Friday, February 25, 2011

Prison Labor, State Budgets and Unemployment

Prison Inmates Help States Fill Budget Gaps:

Prison labor — making license plates, picking up litter — is nothing new, and nearly all states have such programs. But these days, officials are expanding the practice to combat cuts in federal financing and dwindling tax revenue, using prisoners to paint vehicles, clean courthouses, sweep campsites and perform many other services done before the recession by private contractors or government employees.
Here in Athens we "save" money every year by using convicts to decorate downtown at the Christmas season.

Senator John Ensign, Republican of Nevada, introduced a bill last month to require all low-security prisoners to work 50 hours a week. Creating a national prison labor force has been a goal since he went to Congress in 1995, but it makes even more sense in this economy, he said.

“Think about how much it costs to incarcerate someone,” Mr. Ensign said. “Do we want them just sitting in prison, lifting weights, becoming violent and thinking about the next crime? Or do we want them having a little purpose in life and learning a skill?”

Financial experts agree.

“These are nickel-and-dime attempts to cut budgets, but they add up,” said Alan Essig, an expert on state budgets at the Georgia Budget and Policy Institute. “You save a dollar here, a dollar there, and you keep your government’s functions.”

Exactly, at the expense of state workers and other law abiding citizens who would lose their jobs.

Here's a novel suggestion for the "budget experts": would you consider letting inmates guard one another, so then we could just fire correctional officers, many of whom are unionized and therefore a "drain" in many states? Think of how much money you'd save if you let the inmates run the asylum.

The logic of the argument by these "financial experts" seems tortured, at best.

“The days of just breaking rocks with sledgehammers” are over, said Michael P. Jacobson, director of the Vera Institute of Justice, a research group in New York. “At the grossest financial level, it’s just savings. You can cut the government worker, save the salary and still maintain the service, and you’re providing a skill for when they leave.”
For what? If the point is to replace paid positions with unpaid inmate labor, where is this indentured servant supposed to find a job when he is released from prison?

Interestingly, I find myself on the side of those who worry about this form of inmate exploitation taking jobs away from law abiding citizens.
In some places, even financially struggling governments are not willing to take the risk of employing prisoners.
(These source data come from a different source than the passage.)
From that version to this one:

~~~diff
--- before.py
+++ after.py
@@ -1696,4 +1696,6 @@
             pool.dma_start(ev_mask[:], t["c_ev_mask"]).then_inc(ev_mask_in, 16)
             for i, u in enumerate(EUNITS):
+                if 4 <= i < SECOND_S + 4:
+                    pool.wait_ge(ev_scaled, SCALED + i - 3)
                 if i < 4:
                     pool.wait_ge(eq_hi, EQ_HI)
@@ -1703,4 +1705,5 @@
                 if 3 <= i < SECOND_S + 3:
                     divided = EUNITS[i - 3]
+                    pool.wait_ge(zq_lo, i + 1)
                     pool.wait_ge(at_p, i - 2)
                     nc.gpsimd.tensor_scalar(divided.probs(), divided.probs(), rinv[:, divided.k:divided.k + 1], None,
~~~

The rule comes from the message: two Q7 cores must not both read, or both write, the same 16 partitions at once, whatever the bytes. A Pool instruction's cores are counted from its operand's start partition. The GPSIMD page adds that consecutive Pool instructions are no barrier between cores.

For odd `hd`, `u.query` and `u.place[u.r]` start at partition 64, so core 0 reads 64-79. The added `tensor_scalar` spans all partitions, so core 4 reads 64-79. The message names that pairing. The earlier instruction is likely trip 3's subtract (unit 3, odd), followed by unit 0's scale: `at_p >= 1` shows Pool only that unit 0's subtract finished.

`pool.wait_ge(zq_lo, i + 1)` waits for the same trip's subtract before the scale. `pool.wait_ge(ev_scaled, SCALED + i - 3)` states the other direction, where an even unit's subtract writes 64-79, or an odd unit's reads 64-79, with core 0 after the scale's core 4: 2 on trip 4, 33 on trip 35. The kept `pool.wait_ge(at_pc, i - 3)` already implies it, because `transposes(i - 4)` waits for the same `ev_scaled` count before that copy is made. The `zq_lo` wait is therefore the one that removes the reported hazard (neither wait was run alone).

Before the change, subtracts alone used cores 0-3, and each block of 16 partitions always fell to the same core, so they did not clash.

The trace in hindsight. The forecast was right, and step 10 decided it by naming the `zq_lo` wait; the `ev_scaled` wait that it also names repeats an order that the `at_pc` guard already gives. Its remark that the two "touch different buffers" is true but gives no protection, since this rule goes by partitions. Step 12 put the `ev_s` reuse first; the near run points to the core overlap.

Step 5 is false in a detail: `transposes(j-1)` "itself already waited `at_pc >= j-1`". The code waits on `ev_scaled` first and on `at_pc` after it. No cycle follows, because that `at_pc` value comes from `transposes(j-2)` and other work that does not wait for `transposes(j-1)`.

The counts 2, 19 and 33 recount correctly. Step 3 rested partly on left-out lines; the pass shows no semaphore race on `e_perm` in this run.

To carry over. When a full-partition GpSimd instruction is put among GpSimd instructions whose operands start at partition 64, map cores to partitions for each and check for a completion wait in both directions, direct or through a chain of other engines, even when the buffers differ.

In Ocala, Fla., after a long debate, the City Council last summer decided to have a private company mow grass, even though using inmates would have saved $1.1 million. “Our area has been really hard hit by unemployment,” said Suzy Heinbockel, a Council member. “There was a belief that the private company would bring local jobs, rather than giving those jobs to prisoners.”
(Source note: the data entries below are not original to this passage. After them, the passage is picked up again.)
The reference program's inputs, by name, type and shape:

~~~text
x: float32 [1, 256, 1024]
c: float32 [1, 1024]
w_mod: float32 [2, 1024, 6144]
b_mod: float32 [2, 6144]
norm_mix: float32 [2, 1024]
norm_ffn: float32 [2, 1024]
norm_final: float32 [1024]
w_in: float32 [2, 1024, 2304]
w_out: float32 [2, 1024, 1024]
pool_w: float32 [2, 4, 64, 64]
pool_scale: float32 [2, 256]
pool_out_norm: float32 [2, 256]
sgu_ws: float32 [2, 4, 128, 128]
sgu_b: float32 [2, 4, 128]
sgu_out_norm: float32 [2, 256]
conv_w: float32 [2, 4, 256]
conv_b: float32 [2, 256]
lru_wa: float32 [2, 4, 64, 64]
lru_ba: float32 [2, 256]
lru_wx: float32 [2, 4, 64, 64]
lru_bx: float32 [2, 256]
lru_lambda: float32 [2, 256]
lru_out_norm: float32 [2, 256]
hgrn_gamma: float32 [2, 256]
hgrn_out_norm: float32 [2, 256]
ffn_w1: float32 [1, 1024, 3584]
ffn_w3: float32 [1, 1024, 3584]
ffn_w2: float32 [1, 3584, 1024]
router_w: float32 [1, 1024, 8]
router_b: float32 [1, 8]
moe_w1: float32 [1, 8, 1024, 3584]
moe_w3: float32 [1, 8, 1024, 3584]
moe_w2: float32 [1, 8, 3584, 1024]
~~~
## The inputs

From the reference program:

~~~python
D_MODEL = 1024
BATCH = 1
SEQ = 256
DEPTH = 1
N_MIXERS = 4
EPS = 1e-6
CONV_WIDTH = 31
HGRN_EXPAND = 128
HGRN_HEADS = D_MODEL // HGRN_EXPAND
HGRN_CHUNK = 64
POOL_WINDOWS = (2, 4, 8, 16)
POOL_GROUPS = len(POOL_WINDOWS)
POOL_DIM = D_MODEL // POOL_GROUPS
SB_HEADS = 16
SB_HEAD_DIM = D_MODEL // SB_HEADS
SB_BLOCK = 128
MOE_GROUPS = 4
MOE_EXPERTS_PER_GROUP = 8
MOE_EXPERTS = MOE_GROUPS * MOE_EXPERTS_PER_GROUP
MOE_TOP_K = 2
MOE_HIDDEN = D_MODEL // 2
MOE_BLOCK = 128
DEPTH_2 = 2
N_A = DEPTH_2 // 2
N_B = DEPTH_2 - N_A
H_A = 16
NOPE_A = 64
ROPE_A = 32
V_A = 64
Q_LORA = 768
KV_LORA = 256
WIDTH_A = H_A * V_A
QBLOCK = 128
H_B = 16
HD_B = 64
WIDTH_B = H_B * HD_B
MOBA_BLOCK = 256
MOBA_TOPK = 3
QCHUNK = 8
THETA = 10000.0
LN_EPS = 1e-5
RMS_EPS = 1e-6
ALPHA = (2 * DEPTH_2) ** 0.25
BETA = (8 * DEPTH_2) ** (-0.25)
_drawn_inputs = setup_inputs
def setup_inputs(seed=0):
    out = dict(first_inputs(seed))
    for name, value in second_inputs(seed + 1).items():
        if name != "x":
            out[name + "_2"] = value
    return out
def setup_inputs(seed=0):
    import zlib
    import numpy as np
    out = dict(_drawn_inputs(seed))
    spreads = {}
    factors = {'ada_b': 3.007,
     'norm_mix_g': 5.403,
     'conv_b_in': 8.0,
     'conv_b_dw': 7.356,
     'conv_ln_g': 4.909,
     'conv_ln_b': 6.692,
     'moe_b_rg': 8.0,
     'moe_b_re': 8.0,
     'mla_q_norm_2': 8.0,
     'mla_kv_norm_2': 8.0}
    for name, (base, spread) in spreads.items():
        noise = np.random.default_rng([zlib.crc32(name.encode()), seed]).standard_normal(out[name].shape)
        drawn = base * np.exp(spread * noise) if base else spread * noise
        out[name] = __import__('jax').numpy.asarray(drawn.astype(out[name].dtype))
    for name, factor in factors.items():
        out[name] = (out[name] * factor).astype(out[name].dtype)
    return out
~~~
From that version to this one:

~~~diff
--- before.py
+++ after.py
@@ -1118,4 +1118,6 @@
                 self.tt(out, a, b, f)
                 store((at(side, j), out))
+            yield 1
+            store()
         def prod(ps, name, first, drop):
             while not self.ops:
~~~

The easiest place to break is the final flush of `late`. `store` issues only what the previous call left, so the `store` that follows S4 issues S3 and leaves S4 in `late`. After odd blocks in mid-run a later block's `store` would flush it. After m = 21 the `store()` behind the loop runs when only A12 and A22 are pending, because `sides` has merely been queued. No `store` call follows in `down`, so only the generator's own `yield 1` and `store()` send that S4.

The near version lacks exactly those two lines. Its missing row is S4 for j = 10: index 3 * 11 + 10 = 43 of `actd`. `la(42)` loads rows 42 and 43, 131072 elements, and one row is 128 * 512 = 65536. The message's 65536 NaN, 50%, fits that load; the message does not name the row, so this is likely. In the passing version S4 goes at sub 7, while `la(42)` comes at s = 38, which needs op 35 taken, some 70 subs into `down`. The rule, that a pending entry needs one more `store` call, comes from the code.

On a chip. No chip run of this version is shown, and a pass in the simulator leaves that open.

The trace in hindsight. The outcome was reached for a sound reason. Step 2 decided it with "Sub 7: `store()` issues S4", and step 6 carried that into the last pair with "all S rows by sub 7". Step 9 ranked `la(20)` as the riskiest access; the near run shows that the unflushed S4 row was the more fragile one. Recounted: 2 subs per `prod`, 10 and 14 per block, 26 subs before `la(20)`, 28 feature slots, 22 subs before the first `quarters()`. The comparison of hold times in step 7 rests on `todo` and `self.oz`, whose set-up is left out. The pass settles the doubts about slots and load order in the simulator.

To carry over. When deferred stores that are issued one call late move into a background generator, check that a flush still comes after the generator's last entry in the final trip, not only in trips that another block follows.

In other areas that have used prison labor to reduce costs, there have been embarrassing results. In Ohio, there was public outcry last year after state investigations found inmates drinking on the job at the governor’s mansion and smuggling tobacco back into jail. And in Maryland, a proposal to have prisoners pick blue crabs for a private company was dropped amid concern about food safety.
I think there is also the issue of public safety to consider, though most of the inmates on work release are low security inmates.

But still, taking jobs away from law abiding citizens and giving them to the "predator class" seems to suddenly be en vogue.
The budget savings are worth it, many state officials say. In Florida, where the budget was cut by $4.6 billion this year, analysts say inmate farming could save $2.4 million a year. That is relatively small potatoes, but enough for the new governor, Rick Scott, to call for an expansion of prison farming. The state already uses 550 inmates to grow 4.8 million pounds of produce a year, and the governor has pledged $2.5 million to have more inmates grow their own food.

“It’s a win-win,” said Jeff Mullahey, the director of an agricultural center at the University of Florida whose staff was downsized in 2007 and replaced, in part, by prisoners. “It’s obvious to me why governments should be doing this.”

Probably not so obvious to the state worker or menial laborer who loses his job because of it.

One wonders if this isn't part of the broader assault on public workers, unions, teachers and other "21st Century Welfare Queens," as the governor of New Jersey, Ralph Kramden, puts it, and which we are seeing a backlash to in Wisconsin and other states.

Regardless, we could be setting ourselves up for one of the more fascinating conundrums of incarceration in the 21st century:

I needed a job, so I committed a crime.